• _Material for the task_:
——————
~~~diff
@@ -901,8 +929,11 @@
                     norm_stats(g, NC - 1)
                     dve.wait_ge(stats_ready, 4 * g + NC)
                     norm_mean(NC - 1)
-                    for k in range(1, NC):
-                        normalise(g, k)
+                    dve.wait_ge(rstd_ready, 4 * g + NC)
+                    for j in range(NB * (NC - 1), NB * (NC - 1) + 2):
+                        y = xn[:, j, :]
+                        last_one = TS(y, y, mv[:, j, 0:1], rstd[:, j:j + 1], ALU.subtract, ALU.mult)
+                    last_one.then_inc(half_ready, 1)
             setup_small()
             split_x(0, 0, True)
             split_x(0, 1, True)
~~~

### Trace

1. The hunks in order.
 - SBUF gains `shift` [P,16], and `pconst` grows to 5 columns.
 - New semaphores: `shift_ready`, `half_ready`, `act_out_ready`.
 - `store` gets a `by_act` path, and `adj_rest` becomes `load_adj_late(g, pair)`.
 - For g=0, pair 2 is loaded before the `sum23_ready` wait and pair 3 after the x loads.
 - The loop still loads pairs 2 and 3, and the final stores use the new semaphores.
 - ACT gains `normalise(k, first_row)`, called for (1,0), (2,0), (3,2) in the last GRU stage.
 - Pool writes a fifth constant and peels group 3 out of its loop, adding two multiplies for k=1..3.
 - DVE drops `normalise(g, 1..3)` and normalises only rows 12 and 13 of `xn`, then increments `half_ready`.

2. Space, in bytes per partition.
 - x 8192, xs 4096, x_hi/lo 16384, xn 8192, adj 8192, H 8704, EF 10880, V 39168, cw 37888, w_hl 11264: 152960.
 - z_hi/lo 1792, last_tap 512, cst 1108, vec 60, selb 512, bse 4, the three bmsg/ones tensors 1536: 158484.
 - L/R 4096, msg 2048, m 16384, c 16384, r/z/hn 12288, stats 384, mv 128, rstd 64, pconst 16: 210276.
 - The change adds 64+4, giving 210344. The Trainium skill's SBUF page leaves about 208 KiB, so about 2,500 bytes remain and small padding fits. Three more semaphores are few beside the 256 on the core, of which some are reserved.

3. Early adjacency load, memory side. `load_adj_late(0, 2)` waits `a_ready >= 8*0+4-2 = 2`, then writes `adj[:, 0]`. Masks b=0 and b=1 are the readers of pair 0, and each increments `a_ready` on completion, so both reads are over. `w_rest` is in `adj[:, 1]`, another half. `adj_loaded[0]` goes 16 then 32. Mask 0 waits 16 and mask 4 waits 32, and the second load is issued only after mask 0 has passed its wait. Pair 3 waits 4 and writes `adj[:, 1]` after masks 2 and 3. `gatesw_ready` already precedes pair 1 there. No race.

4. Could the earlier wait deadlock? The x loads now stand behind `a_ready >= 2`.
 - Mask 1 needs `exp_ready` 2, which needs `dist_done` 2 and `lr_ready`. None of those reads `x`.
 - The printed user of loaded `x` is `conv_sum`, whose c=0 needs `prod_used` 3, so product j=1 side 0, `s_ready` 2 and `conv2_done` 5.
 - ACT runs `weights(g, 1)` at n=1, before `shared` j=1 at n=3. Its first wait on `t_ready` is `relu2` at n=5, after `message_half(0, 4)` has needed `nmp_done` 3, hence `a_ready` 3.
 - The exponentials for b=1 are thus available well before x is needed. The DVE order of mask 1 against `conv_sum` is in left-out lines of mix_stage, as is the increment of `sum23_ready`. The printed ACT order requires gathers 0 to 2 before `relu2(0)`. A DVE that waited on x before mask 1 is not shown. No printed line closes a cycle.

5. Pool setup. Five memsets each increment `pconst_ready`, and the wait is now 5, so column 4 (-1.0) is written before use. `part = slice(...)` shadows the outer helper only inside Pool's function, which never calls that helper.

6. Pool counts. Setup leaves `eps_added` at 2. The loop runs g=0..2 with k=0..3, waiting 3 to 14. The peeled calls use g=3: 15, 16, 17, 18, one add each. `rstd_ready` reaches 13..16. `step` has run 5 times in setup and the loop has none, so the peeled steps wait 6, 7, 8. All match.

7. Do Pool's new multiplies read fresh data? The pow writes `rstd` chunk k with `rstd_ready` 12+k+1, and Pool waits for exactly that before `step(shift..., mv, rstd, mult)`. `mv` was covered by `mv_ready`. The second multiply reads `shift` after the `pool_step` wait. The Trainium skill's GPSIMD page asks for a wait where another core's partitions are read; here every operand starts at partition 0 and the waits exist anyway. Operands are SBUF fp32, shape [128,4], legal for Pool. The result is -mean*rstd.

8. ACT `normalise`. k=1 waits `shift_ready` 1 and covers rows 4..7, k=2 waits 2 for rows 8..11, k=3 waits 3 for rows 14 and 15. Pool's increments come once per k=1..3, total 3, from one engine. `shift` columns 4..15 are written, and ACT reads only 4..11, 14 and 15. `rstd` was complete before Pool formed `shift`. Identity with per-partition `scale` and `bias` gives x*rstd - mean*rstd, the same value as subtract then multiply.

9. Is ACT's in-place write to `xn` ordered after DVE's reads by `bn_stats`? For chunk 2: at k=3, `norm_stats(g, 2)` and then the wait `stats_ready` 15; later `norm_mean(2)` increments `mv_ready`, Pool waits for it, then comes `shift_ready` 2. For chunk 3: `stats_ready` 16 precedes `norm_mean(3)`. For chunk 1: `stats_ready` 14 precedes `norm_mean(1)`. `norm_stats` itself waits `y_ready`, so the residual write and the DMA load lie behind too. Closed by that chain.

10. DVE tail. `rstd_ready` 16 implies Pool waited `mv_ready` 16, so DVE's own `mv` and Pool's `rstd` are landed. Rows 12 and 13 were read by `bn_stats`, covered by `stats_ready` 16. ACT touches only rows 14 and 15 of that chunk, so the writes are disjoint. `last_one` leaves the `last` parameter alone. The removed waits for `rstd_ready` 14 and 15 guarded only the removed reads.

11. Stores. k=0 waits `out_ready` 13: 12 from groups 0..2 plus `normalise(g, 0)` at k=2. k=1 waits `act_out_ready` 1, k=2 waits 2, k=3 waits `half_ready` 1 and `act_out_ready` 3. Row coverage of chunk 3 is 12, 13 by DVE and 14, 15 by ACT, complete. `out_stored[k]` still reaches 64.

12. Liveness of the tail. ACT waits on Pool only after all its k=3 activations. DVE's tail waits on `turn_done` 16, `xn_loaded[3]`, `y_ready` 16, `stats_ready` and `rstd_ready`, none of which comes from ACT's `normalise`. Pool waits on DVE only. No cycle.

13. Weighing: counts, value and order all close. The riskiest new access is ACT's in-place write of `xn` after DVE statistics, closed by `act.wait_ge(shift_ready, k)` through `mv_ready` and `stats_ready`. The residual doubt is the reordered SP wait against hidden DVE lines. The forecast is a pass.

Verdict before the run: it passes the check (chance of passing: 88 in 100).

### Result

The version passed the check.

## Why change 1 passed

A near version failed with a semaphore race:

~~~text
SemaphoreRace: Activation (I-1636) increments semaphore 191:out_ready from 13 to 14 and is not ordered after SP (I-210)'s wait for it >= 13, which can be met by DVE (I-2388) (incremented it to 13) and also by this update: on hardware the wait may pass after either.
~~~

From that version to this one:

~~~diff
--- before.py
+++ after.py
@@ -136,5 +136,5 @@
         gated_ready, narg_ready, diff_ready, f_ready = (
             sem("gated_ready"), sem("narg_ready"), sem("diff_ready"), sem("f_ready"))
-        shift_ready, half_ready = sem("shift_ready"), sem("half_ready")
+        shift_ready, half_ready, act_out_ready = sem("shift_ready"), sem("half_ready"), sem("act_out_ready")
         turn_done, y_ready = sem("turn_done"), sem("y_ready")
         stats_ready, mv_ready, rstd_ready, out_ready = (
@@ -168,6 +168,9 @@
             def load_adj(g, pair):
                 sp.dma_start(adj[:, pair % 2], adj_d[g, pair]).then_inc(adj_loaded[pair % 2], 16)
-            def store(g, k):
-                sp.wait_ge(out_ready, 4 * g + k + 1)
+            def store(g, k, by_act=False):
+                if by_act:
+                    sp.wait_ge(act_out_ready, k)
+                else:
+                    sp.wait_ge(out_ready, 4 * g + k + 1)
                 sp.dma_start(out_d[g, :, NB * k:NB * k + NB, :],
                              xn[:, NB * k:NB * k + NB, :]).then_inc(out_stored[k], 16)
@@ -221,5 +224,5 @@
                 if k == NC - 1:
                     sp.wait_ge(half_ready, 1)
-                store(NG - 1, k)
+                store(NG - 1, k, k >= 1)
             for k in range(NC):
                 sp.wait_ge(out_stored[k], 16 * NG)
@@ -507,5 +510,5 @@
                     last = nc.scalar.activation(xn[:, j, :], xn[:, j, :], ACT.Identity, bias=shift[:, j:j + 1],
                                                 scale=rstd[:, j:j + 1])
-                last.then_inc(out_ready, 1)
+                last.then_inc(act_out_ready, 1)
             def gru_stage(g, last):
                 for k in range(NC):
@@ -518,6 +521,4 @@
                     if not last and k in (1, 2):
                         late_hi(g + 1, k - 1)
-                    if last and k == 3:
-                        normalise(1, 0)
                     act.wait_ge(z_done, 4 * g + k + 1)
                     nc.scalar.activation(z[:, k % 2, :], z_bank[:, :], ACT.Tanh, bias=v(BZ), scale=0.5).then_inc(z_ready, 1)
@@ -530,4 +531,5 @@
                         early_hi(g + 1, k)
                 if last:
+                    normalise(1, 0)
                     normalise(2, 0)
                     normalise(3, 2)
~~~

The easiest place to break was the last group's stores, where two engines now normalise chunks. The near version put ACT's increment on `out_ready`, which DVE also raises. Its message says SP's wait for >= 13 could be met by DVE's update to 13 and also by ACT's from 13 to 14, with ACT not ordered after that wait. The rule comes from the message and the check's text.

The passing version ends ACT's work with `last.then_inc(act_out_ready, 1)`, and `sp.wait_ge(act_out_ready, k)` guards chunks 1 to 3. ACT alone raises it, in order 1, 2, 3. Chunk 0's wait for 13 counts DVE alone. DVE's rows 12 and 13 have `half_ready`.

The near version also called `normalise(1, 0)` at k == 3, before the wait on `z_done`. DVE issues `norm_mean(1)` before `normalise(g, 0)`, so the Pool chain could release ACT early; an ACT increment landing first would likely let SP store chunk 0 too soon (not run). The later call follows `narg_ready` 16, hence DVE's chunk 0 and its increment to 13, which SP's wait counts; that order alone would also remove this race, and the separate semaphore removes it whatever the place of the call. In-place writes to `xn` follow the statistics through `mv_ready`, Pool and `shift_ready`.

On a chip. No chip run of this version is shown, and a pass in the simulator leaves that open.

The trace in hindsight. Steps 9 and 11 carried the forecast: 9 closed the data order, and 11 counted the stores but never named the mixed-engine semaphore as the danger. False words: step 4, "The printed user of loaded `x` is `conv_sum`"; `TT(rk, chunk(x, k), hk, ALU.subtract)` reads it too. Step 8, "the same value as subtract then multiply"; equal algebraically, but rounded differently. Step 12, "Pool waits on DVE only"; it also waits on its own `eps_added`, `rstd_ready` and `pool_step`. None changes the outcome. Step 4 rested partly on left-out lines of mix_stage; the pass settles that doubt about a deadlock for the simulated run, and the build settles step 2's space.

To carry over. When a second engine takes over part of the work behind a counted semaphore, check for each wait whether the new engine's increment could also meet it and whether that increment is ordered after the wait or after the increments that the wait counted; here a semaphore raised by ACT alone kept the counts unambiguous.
——————
• _Task_:
In the entries above, please find the line with "- ACT gains" and the line with "- z_hi/lo 1792, last_tap", then write out exactly those two lines and every line between them, and nothing more.

• _Exercise response_:
 - ACT gains `normalise(k, first_row)`, called for (1,0), (2,0), (3,2) in the last GRU stage.
 - Pool writes a fifth constant and peels group 3 out of its loop, adding two multiplies for k=1..3.
 - DVE drops `normalise(g, 1..3)` and normalises only rows 12 and 13 of `xn`, then increments `half_ready`.

2. Space, in bytes per partition.
 - x 8192, xs 4096, x_hi/lo 16384, xn 8192, adj 8192, H 8704, EF 10880, V 39168, cw 37888, w_hl 11264: 152960.
 - z_hi/lo 1792, last_tap 512, cst 1108, vec 60, selb 512, bse 4, the three bmsg/ones tensors 1536: 158484.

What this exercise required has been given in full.